### WHAT YOU NEED TO DO
Your task is to copy each line of the records that includes the string "those".

### EXERCISE INPUT
____

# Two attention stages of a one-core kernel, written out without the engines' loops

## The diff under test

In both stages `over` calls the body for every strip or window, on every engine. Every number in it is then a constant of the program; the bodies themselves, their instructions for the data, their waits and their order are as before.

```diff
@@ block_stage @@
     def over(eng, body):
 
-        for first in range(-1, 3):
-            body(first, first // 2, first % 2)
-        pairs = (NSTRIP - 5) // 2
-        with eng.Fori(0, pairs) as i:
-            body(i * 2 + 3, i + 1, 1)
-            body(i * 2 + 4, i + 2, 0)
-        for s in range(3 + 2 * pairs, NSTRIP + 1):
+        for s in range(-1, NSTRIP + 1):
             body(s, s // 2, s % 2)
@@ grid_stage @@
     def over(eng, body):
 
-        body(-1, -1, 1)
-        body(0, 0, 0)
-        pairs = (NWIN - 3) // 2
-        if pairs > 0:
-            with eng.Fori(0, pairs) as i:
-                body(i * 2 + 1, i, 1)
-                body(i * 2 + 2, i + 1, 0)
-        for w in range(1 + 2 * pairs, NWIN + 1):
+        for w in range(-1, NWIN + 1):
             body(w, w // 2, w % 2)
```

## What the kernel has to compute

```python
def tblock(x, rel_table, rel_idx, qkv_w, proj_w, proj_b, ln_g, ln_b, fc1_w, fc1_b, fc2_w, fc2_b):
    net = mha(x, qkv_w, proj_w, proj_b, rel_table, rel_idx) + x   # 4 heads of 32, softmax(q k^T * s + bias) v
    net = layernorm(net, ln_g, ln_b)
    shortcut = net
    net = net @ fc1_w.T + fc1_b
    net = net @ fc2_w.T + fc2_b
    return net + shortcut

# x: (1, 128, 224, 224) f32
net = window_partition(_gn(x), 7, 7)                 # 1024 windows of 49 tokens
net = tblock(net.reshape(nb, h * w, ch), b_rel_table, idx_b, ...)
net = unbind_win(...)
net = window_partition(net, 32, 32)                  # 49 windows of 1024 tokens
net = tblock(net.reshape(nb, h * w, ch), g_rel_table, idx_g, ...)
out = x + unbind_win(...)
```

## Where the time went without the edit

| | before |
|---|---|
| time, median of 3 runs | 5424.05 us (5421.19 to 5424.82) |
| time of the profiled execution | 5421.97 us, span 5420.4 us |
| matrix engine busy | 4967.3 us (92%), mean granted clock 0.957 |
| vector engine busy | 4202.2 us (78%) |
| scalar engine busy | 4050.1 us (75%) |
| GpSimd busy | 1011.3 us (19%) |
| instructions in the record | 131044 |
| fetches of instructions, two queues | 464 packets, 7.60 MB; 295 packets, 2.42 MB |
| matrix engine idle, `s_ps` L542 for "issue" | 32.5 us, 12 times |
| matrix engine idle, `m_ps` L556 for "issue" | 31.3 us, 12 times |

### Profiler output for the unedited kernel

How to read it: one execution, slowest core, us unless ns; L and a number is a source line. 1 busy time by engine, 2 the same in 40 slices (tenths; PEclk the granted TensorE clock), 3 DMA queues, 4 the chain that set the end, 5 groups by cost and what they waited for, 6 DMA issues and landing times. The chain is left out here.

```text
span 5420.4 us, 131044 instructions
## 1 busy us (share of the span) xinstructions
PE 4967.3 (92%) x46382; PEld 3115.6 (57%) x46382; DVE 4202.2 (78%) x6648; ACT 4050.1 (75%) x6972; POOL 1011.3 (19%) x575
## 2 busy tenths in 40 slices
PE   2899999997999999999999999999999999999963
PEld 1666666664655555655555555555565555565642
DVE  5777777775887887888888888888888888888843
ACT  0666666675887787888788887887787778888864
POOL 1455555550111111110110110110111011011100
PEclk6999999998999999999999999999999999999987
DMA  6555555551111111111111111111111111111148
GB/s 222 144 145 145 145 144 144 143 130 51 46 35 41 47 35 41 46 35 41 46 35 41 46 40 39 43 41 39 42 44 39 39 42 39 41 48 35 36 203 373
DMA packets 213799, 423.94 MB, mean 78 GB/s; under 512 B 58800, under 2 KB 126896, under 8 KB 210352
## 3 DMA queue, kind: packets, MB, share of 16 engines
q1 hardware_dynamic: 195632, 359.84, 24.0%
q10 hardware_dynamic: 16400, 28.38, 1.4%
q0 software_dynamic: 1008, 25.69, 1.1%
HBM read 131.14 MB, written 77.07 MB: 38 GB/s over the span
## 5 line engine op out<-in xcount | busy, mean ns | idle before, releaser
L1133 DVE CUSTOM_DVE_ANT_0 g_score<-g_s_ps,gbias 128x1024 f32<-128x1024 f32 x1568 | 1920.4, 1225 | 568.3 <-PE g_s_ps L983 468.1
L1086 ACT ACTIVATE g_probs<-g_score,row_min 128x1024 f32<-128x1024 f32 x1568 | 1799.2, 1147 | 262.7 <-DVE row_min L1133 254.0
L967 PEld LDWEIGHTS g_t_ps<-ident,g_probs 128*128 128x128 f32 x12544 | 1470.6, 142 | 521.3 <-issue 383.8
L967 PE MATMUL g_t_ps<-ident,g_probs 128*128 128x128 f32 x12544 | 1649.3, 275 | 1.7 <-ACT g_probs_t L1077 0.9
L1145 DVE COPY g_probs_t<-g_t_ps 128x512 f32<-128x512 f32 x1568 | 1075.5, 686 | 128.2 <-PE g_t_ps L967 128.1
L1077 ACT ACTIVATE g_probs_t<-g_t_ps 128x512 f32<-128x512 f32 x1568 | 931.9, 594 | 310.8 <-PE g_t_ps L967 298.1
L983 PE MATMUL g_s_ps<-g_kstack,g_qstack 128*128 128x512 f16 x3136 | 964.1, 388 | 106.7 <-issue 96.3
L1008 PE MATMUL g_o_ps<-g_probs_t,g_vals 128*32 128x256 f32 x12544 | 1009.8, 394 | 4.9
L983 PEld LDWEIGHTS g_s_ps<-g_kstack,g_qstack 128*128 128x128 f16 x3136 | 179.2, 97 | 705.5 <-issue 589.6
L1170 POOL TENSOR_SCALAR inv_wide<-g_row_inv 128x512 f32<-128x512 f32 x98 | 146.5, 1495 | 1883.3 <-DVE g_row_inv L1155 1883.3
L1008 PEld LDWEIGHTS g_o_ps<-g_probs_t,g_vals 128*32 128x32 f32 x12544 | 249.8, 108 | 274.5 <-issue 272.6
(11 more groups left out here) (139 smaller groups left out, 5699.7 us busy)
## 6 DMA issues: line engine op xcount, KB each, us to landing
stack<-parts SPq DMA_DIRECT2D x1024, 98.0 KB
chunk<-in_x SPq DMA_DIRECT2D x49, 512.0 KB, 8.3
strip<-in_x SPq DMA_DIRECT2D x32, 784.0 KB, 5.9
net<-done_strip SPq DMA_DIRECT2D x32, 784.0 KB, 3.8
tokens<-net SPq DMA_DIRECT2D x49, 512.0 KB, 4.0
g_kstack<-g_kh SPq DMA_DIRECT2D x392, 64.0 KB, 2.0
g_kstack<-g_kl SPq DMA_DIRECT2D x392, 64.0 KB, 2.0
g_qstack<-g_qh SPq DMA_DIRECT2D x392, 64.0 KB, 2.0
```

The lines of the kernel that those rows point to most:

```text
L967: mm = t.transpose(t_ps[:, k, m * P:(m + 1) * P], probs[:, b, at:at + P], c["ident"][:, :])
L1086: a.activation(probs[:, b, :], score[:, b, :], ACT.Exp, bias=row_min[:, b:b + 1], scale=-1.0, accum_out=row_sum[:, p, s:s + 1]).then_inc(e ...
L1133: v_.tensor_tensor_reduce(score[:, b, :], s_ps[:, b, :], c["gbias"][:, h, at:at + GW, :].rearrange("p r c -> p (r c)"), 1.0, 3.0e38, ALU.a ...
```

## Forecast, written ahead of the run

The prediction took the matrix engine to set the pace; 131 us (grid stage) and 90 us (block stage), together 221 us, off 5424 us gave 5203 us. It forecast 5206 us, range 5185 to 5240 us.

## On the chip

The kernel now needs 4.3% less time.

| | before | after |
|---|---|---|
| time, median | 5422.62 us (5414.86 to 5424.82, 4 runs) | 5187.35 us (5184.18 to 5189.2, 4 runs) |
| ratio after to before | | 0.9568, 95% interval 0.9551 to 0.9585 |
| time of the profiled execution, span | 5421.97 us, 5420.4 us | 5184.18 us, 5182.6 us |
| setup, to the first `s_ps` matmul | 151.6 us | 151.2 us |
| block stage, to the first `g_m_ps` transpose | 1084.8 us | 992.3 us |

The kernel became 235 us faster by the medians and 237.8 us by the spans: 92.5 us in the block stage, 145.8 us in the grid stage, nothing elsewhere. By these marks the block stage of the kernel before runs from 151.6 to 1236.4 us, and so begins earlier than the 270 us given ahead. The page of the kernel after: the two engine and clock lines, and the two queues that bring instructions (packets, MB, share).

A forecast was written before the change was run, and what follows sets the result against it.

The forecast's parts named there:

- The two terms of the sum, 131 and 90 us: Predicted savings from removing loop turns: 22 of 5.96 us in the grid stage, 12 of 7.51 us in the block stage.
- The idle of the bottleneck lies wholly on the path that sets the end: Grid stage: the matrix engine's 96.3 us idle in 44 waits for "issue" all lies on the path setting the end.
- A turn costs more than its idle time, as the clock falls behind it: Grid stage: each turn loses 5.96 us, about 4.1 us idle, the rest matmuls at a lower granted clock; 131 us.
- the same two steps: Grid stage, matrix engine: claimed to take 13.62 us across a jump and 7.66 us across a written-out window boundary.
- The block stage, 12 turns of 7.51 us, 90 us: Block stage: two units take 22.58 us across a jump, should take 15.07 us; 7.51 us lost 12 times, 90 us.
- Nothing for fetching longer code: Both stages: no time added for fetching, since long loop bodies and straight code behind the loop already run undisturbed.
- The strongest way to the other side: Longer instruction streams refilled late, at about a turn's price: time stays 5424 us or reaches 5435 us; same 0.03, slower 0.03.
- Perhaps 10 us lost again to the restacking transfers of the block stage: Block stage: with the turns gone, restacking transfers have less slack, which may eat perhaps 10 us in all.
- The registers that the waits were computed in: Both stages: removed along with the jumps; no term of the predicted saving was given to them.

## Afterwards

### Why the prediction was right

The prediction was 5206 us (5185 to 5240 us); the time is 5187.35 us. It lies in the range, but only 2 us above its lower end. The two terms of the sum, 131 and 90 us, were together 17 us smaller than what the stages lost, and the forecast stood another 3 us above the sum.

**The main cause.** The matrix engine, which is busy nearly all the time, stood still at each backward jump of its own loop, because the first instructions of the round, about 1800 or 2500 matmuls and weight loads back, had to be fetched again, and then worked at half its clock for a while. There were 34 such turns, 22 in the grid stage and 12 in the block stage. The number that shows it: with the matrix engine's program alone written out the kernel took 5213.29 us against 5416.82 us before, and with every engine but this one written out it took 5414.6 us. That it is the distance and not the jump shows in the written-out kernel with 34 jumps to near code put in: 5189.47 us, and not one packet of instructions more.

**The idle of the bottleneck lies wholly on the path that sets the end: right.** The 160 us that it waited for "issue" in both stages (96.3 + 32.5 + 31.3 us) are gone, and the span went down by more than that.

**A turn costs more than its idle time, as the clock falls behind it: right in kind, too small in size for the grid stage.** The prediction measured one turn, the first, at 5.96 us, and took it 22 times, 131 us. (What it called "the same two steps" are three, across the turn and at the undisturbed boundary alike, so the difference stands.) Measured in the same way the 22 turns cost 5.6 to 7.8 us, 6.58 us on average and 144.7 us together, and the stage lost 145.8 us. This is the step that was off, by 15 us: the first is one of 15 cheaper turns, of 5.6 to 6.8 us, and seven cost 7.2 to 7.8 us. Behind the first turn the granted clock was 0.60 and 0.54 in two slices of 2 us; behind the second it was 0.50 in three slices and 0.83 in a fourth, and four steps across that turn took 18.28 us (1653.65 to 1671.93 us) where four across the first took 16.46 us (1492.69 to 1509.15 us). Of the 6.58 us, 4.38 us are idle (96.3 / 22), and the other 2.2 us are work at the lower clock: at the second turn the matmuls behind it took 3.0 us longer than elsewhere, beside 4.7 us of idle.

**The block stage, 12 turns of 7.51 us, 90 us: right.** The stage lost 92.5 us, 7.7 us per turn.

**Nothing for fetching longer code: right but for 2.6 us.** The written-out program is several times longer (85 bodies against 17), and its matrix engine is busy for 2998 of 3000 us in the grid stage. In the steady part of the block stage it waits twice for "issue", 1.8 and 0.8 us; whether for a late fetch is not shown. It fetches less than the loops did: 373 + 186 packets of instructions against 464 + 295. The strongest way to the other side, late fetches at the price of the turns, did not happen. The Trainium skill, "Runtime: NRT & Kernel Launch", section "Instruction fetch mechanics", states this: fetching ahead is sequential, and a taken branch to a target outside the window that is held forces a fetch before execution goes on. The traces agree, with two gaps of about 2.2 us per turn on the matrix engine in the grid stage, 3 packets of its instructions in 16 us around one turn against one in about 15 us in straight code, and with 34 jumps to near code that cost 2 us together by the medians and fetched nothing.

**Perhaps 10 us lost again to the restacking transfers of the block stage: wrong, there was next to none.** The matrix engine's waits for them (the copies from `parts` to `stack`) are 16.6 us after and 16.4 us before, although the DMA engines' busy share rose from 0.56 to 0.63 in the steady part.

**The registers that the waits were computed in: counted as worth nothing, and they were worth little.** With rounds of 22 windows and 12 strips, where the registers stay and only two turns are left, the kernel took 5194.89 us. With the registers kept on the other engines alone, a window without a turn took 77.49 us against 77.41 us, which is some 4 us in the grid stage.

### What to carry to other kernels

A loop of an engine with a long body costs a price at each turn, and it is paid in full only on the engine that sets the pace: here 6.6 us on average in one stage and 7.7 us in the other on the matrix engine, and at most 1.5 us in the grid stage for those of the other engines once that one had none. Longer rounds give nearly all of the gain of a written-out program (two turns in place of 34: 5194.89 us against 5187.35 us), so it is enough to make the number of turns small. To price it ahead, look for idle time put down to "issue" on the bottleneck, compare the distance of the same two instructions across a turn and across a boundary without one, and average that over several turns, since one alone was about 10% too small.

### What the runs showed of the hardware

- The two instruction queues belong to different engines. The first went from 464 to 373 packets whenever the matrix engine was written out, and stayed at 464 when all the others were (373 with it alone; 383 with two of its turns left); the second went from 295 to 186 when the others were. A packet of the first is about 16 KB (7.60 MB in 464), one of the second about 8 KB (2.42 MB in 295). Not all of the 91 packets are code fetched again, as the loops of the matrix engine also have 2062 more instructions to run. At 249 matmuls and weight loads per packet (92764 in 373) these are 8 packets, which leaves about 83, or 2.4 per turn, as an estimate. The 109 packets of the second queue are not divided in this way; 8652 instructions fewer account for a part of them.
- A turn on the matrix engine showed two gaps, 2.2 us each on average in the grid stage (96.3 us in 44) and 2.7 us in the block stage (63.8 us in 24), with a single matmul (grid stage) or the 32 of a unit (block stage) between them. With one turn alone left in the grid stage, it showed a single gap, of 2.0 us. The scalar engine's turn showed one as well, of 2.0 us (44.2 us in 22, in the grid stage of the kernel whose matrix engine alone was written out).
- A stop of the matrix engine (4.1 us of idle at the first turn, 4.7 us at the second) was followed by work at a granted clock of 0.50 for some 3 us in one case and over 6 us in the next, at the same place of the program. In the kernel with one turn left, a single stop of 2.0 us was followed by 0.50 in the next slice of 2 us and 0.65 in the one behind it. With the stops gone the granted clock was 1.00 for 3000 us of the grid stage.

____

### ANSWER SECTION
The lines of the kernel that those rows point to most:
A loop of an engine with a long body costs a price at each turn, and it is paid in full only on the engine that sets the pace: here 6.6 us on average in one stage and 7.7 us in the other on the matrix engine, and at most 1.5 us in the grid stage for those of the other engines once that one had none. Longer rounds give nearly all of the gain of a written-out program (two turns in place of 34: 5194.89 us against 5187.35 us), so it is enough to make the number of turns small. To price it ahead, look for idle time put down to "issue" on the bottleneck, compare the distance of the same two instructions across a turn and across a boundary without one, and average that over several turns, since one alone was about 10% too small.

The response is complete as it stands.